Il neumorfismo è individuabile come una via di mezzo tra lo skeumorfismo e la grafica flat. Il designer Michal Malewicz ha provato anche a valutare le possibili applicazioni pratiche alla realizzazione di app. Per esempio una la fa Apple stessa con lo strumento di modifica delle foto.

neumofrismo di Apple
neumofrismo di Apple

Se prima questi strumenti erano stilizzati e rappresentati con un’interfaccia flat, nella versione di iOS 13 gli strumenti non sono skeumorfici, ma neanche flat. Sono per l’appunto, come l’ha chiamata il designer Jason Kelley, neumorfici. Quindi si notano forme più corrispondente alla realtà, con più dettagli e ombre.

Il neumorfismo quindi usa effetti di basso rilievo e alto rilievo giocano con spessori e ombre. I colori sono pastello e si riprendono alcuni elementi grafici dello skeumorfismo anche se privi di riflessi. Gli oggetti rappresentati sono simili a quelli reali, ma visibilmente appartenenti ad un mondo virtuale.

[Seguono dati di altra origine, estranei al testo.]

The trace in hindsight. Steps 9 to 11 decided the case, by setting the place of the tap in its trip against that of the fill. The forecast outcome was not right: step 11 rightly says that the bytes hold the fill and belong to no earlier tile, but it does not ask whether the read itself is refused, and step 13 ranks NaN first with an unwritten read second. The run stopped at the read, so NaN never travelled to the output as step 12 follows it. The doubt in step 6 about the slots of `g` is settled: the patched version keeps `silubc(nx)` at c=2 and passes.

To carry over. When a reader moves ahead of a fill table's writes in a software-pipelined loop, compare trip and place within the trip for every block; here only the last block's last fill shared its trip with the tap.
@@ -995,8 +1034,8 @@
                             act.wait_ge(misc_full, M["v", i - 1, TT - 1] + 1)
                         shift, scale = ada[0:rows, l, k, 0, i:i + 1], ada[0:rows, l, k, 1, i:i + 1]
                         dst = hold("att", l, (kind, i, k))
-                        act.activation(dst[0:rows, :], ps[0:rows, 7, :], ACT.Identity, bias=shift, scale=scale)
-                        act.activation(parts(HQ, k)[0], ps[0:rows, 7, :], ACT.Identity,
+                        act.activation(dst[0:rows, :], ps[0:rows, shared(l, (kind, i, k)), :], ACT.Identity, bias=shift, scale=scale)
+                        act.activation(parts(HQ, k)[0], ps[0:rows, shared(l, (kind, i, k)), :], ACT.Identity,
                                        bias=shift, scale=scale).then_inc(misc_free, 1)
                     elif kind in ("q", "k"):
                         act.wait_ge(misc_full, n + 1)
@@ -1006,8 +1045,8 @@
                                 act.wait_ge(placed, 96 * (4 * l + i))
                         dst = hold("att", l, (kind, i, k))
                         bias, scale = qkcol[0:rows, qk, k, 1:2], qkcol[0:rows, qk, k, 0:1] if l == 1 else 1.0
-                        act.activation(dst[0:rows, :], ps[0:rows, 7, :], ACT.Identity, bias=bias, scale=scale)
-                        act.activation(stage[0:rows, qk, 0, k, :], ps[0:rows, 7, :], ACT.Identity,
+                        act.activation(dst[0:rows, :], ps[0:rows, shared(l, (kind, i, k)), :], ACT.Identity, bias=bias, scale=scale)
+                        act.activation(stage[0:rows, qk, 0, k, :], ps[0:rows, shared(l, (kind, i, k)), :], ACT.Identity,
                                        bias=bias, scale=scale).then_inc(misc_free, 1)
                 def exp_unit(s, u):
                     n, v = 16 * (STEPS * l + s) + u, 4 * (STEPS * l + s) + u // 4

Gli stacchi di colore delle palette sono più evidenti, con sfumature quasi opposte dello stesso colore per creare contrasti. Una delle tecniche più usate è quella di creare un evidente distacco dallo sfondo, per mostrare diversi layer di oggetti uno sull’altro, come accade nel mondo reale.

Malewicz offre anche qualche dettaglio per ricreare l’effetto. Se lo sfondo è di un bianco opaco #EFEEEE, l’oggetto che viene appoggiato sopra è dello stesso colore #EFEEEE, ma con un bordo #FFF con un alfa al 20% e un’ombra #FFFFFF con x: -6, Y: -6 e blur: 16.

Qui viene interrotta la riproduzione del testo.